- **Work item**
Please filter the listing below and copy out the lines that hold "stands".

- **Record excerpts**
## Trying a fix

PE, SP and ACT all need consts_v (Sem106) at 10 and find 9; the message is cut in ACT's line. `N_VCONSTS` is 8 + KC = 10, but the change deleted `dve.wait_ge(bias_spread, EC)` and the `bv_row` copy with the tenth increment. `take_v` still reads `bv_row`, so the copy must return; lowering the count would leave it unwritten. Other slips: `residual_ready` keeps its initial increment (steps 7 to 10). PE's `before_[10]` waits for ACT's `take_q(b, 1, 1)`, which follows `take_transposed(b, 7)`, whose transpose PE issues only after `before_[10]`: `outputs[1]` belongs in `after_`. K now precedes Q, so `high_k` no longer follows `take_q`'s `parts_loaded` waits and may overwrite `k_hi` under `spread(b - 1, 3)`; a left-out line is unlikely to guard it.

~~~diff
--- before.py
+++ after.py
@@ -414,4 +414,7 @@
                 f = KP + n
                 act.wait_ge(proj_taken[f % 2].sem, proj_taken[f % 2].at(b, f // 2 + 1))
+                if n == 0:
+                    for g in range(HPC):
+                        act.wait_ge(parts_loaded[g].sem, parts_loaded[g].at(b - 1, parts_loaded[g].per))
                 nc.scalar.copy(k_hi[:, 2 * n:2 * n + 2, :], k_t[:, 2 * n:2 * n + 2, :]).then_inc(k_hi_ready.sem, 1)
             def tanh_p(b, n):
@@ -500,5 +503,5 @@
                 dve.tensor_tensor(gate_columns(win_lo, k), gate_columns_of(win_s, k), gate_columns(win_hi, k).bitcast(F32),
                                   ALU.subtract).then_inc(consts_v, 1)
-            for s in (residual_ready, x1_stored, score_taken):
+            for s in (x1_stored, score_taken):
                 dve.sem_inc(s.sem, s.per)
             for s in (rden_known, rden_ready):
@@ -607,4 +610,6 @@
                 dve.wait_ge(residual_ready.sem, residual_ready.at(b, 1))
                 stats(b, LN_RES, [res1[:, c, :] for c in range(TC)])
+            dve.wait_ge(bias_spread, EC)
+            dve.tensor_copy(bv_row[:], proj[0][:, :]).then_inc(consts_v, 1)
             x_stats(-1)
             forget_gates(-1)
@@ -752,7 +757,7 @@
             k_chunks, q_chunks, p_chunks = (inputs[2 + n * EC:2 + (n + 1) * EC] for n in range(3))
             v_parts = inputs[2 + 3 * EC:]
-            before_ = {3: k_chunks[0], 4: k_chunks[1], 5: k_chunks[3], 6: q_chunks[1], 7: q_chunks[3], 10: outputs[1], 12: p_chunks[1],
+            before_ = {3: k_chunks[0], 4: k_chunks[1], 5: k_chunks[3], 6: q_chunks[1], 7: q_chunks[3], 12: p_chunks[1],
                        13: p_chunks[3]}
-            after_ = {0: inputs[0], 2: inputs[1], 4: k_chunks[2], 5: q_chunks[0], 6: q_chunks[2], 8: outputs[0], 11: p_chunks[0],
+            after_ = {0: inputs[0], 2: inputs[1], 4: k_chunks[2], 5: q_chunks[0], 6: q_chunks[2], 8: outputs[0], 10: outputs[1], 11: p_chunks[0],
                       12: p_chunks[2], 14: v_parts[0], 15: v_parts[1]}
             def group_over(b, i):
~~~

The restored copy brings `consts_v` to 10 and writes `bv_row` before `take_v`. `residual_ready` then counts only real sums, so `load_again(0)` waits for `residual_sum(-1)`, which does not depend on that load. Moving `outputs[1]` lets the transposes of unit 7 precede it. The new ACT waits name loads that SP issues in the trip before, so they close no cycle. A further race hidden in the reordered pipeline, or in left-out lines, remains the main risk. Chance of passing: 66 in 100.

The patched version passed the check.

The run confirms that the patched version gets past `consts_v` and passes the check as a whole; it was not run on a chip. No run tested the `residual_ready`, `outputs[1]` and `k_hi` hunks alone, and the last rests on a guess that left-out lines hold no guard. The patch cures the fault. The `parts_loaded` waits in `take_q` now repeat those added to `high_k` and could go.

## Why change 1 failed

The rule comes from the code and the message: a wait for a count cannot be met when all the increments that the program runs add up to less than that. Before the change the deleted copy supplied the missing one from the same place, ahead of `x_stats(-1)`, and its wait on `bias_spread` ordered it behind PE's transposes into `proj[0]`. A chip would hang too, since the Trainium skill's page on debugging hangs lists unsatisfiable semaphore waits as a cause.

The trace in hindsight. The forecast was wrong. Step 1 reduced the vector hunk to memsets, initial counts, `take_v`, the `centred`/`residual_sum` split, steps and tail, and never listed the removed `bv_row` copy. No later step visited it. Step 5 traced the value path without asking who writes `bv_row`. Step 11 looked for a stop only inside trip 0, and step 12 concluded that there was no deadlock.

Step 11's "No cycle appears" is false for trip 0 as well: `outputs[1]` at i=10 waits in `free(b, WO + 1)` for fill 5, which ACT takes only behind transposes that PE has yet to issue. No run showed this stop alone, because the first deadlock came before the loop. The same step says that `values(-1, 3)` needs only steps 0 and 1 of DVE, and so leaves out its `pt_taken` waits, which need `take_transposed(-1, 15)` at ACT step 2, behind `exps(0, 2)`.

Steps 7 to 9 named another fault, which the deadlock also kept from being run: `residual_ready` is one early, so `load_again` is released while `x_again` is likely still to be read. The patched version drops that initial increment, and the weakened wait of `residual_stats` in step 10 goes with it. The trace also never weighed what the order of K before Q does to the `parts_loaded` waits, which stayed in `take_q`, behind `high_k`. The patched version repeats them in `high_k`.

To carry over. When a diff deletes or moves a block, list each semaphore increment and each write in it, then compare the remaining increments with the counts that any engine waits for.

...

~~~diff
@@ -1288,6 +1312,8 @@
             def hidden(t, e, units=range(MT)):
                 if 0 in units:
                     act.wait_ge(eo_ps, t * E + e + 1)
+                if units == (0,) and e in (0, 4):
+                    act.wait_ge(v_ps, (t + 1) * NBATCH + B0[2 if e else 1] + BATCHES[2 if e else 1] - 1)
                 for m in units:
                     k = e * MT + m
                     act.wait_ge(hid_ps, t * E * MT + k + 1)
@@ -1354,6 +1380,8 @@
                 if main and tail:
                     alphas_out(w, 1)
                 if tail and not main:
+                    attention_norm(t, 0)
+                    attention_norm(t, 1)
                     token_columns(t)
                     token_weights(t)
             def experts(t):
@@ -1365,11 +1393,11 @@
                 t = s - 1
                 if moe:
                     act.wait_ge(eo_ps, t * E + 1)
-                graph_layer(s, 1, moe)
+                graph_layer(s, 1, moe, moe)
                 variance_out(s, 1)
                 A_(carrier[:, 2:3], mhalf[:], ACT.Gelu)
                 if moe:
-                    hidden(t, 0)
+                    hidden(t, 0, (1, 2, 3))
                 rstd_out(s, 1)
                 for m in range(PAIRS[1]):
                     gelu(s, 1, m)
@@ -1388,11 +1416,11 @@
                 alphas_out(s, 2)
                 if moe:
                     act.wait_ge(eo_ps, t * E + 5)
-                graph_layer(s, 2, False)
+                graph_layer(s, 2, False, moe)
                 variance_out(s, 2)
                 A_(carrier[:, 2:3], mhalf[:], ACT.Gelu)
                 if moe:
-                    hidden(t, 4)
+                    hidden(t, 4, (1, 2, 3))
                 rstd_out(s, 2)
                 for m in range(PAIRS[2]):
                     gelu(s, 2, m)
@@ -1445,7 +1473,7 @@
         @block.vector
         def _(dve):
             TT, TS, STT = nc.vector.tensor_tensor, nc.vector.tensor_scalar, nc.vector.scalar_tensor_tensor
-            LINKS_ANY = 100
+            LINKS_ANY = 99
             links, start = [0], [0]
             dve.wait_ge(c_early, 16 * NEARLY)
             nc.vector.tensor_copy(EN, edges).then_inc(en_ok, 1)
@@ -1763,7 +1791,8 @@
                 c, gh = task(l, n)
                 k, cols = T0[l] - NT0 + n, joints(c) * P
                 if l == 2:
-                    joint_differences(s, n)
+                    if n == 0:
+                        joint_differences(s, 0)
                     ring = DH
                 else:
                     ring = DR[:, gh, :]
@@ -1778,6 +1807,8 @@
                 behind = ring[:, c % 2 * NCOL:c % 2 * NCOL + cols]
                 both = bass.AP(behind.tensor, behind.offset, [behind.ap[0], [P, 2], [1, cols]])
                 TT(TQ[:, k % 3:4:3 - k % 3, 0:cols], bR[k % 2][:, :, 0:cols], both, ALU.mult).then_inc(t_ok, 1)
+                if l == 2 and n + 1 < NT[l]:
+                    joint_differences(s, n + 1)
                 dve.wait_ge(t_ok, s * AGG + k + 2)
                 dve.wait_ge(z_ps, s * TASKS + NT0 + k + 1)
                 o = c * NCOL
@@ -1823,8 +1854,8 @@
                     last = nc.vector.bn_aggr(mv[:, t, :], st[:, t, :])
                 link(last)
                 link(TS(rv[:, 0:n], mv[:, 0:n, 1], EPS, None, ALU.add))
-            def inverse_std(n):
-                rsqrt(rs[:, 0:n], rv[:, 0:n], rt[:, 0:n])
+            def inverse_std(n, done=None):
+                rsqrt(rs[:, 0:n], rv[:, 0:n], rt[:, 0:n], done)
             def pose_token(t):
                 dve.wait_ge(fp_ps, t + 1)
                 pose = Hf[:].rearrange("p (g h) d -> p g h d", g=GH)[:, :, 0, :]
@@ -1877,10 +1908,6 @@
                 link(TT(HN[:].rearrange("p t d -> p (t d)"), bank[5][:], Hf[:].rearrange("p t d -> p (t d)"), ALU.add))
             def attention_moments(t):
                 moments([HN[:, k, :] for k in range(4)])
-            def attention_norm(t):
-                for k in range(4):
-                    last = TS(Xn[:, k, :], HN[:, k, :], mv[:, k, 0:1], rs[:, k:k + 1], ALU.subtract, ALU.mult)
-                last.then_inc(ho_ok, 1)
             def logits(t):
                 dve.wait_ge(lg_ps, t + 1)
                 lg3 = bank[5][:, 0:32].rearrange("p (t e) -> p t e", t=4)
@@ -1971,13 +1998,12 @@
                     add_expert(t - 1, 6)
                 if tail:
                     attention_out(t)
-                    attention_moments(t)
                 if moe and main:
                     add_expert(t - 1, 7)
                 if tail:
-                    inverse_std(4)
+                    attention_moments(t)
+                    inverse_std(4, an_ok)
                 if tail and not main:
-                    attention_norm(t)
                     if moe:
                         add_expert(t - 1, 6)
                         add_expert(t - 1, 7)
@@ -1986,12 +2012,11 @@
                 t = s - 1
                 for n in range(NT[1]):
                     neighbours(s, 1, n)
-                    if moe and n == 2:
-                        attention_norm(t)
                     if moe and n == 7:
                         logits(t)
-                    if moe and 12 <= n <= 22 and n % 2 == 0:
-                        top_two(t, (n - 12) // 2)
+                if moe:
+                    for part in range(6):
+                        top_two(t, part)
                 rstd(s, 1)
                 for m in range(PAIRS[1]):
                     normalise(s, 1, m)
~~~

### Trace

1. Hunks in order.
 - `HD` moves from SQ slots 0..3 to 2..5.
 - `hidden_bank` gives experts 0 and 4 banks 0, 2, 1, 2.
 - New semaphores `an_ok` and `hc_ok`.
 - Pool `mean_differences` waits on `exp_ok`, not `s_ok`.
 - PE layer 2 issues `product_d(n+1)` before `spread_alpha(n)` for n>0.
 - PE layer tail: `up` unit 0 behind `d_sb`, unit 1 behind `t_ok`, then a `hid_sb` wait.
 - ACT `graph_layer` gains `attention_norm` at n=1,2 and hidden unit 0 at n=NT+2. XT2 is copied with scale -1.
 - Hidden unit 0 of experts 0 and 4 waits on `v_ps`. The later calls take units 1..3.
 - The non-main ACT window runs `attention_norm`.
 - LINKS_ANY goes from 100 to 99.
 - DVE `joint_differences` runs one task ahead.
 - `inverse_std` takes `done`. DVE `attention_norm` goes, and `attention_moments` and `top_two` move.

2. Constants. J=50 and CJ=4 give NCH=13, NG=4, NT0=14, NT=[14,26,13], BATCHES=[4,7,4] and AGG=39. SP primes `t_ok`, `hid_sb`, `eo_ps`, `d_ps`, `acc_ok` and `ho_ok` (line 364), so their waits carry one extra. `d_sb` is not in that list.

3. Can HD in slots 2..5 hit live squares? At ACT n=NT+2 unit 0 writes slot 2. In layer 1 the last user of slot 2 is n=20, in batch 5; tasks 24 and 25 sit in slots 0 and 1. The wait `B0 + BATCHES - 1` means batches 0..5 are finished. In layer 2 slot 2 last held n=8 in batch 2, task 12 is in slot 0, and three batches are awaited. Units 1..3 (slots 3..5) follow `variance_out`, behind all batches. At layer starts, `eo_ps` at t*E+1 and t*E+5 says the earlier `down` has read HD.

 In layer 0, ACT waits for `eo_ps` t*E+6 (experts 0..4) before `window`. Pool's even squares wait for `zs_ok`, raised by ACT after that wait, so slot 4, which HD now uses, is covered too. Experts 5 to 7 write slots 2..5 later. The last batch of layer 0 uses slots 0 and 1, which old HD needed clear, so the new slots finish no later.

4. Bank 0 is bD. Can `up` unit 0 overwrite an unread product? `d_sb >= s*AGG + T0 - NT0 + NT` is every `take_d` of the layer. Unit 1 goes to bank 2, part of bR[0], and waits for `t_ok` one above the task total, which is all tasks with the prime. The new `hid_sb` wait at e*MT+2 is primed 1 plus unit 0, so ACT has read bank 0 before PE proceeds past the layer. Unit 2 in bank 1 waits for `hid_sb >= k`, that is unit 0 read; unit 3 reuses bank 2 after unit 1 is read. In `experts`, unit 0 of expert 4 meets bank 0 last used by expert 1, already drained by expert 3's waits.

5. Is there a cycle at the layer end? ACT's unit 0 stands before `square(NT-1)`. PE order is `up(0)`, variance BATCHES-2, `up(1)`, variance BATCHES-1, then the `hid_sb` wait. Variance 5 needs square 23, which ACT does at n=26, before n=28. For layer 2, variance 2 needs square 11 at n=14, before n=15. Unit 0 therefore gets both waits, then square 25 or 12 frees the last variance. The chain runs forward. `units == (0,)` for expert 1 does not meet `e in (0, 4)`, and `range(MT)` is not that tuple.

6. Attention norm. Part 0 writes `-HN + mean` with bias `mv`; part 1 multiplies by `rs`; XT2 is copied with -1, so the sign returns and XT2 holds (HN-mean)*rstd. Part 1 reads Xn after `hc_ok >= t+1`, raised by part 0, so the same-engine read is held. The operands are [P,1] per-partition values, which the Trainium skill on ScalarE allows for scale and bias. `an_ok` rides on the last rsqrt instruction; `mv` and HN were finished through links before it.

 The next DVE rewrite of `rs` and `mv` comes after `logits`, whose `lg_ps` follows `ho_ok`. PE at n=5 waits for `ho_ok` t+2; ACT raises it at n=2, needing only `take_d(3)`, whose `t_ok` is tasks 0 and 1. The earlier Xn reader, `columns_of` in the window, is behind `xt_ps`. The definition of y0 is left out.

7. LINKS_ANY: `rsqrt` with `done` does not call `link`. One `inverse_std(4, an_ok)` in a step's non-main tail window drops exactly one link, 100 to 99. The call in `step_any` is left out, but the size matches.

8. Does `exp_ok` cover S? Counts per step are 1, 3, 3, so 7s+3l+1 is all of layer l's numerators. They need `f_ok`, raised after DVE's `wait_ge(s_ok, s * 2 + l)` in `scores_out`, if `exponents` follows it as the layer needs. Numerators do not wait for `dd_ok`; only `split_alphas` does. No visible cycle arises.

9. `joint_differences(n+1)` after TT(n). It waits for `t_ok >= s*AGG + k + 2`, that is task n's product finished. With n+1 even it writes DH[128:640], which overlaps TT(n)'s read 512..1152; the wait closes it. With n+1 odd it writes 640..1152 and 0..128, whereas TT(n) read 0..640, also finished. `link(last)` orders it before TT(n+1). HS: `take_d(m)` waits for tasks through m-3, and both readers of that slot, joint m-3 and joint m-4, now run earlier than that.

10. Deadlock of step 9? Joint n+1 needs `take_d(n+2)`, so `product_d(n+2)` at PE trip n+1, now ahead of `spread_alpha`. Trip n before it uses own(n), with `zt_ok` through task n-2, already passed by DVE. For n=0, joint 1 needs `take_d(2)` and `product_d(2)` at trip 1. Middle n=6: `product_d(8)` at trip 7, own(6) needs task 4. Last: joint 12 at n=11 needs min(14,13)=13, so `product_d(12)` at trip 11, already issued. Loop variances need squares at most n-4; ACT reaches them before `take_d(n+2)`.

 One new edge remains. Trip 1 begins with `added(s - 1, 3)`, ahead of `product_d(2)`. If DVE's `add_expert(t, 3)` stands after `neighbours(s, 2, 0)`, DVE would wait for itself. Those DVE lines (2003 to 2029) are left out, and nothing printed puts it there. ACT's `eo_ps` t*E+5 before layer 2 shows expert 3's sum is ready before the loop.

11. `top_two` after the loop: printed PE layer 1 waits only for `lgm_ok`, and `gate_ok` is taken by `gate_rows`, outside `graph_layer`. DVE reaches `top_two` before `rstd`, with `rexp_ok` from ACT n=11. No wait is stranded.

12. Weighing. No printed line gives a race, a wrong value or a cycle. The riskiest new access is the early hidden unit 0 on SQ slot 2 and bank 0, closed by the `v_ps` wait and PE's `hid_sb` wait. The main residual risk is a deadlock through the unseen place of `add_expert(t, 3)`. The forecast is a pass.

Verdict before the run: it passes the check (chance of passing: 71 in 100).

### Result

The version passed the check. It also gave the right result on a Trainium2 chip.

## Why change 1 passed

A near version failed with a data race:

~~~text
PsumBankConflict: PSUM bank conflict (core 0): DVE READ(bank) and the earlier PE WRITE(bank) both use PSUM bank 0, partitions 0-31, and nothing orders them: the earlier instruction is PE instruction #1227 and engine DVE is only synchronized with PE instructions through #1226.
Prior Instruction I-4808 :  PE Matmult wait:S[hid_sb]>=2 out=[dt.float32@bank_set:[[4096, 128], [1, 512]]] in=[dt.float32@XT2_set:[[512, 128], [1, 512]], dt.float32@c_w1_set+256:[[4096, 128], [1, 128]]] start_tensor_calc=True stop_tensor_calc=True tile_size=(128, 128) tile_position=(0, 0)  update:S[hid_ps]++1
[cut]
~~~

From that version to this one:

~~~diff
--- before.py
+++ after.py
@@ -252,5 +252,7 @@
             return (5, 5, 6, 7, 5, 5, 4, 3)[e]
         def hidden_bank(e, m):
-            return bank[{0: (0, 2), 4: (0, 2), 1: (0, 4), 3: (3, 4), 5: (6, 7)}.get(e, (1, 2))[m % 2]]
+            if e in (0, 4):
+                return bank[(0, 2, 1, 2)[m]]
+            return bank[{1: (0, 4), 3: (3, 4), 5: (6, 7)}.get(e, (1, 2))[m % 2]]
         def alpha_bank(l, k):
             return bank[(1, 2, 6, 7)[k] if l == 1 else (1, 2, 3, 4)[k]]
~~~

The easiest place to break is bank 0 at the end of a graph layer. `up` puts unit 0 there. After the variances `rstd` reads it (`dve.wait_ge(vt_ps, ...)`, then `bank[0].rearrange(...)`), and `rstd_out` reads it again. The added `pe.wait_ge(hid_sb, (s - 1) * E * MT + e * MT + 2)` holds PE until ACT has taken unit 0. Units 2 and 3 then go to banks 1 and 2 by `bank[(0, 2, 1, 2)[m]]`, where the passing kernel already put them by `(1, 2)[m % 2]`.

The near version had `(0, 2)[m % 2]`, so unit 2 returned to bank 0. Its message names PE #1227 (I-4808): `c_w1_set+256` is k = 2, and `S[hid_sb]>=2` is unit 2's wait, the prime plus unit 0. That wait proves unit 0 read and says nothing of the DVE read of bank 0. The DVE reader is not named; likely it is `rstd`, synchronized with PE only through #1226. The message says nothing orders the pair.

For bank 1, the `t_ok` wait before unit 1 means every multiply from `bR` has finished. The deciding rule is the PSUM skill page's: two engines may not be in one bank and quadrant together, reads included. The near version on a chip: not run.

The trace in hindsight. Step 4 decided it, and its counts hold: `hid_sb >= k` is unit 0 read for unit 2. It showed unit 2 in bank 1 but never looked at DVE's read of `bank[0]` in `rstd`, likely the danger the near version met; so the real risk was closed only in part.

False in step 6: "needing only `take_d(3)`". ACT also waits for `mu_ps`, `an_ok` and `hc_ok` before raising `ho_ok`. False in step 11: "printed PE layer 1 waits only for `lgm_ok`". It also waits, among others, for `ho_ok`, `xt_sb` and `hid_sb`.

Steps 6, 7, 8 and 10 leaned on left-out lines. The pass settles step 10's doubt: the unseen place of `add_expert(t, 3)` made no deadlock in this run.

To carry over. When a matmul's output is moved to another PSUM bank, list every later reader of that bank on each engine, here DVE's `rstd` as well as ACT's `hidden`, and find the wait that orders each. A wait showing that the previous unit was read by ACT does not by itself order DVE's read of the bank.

---

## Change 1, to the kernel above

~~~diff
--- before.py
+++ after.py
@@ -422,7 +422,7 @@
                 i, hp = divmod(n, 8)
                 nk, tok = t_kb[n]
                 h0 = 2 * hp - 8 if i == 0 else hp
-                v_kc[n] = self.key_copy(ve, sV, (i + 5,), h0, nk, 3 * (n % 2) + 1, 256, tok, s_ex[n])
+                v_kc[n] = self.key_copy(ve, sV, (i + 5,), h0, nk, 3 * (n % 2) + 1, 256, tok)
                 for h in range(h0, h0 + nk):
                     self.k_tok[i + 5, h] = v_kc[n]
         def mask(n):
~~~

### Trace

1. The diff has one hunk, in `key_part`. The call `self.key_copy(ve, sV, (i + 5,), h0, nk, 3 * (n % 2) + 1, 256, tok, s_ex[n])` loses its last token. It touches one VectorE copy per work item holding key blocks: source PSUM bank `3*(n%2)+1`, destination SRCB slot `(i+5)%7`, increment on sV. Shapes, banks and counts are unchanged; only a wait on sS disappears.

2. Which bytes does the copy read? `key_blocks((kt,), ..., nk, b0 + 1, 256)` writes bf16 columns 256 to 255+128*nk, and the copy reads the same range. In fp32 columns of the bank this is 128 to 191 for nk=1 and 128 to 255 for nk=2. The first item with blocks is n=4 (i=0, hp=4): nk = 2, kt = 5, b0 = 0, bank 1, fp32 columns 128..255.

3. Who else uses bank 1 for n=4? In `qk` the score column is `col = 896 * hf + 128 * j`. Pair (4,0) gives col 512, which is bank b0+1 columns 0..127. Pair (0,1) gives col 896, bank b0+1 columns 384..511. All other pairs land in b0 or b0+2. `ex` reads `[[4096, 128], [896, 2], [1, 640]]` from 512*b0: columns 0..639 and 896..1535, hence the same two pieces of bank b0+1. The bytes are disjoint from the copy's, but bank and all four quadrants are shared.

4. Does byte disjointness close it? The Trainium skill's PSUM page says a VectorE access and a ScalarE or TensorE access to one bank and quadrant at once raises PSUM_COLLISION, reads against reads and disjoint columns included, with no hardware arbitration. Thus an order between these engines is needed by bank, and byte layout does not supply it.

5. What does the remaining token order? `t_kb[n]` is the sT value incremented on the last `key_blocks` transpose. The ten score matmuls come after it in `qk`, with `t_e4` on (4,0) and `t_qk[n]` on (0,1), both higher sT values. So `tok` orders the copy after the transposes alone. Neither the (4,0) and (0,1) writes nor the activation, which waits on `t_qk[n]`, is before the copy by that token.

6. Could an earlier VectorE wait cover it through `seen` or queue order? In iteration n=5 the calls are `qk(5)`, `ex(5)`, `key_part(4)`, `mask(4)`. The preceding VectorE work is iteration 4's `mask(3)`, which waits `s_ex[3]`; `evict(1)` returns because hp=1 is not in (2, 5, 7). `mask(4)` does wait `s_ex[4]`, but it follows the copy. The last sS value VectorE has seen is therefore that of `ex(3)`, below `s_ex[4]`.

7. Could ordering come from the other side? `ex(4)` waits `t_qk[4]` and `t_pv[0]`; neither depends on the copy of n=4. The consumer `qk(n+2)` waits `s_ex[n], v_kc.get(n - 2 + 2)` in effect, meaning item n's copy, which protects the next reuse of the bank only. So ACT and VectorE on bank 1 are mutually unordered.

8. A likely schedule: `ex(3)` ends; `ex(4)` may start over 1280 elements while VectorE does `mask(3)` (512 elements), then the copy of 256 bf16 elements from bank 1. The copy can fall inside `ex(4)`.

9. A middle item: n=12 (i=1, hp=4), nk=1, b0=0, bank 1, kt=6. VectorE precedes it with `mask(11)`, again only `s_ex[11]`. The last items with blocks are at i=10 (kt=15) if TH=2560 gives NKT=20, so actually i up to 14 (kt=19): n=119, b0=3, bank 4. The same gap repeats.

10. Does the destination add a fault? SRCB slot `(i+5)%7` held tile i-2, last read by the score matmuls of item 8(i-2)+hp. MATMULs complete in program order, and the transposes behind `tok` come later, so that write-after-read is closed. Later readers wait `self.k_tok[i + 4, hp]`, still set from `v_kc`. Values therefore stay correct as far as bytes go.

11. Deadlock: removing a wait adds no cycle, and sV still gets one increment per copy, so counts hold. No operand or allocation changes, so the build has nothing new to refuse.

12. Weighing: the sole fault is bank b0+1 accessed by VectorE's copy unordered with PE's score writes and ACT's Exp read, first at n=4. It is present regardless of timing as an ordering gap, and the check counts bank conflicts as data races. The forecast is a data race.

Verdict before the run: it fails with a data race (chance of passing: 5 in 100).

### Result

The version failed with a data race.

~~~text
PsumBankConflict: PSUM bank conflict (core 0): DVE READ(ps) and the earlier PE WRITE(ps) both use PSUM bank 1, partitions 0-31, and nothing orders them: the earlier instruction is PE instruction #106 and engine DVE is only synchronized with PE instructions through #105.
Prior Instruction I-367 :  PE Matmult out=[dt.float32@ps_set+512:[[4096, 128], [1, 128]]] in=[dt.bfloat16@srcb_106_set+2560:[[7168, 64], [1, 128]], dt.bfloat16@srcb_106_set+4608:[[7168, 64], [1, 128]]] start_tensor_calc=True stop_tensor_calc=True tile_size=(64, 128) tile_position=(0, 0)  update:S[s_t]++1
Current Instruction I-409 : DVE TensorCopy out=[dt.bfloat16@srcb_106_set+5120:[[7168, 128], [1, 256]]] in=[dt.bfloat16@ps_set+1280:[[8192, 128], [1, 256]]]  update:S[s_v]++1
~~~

- **Output for this task**
5. Is there a cycle at the layer end? ACT's unit 0 stands before `square(NT-1)`. PE order is `up(0)`, variance BATCHES-2, `up(1)`, variance BATCHES-1, then the `hid_sb` wait. Variance 5 needs square 23, which ACT does at n=26, before n=28. For layer 2, variance 2 needs square 11 at n=14, before n=15. Unit 0 therefore gets both waits, then square 25 or 12 frees the last variance. The chain runs forward. `units == (0,)` for expert 1 does not meet `e in (0, 4)`, and `range(MT)` is not that tuple.
 One new edge remains. Trip 1 begins with `added(s - 1, 3)`, ahead of `product_d(2)`. If DVE's `add_expert(t, 3)` stands after `neighbours(s, 2, 0)`, DVE would wait for itself. Those DVE lines (2003 to 2029) are left out, and nothing printed puts it there. ACT's `eo_ps` t*E+5 before layer 2 shows expert 3's sum is ready before the loop.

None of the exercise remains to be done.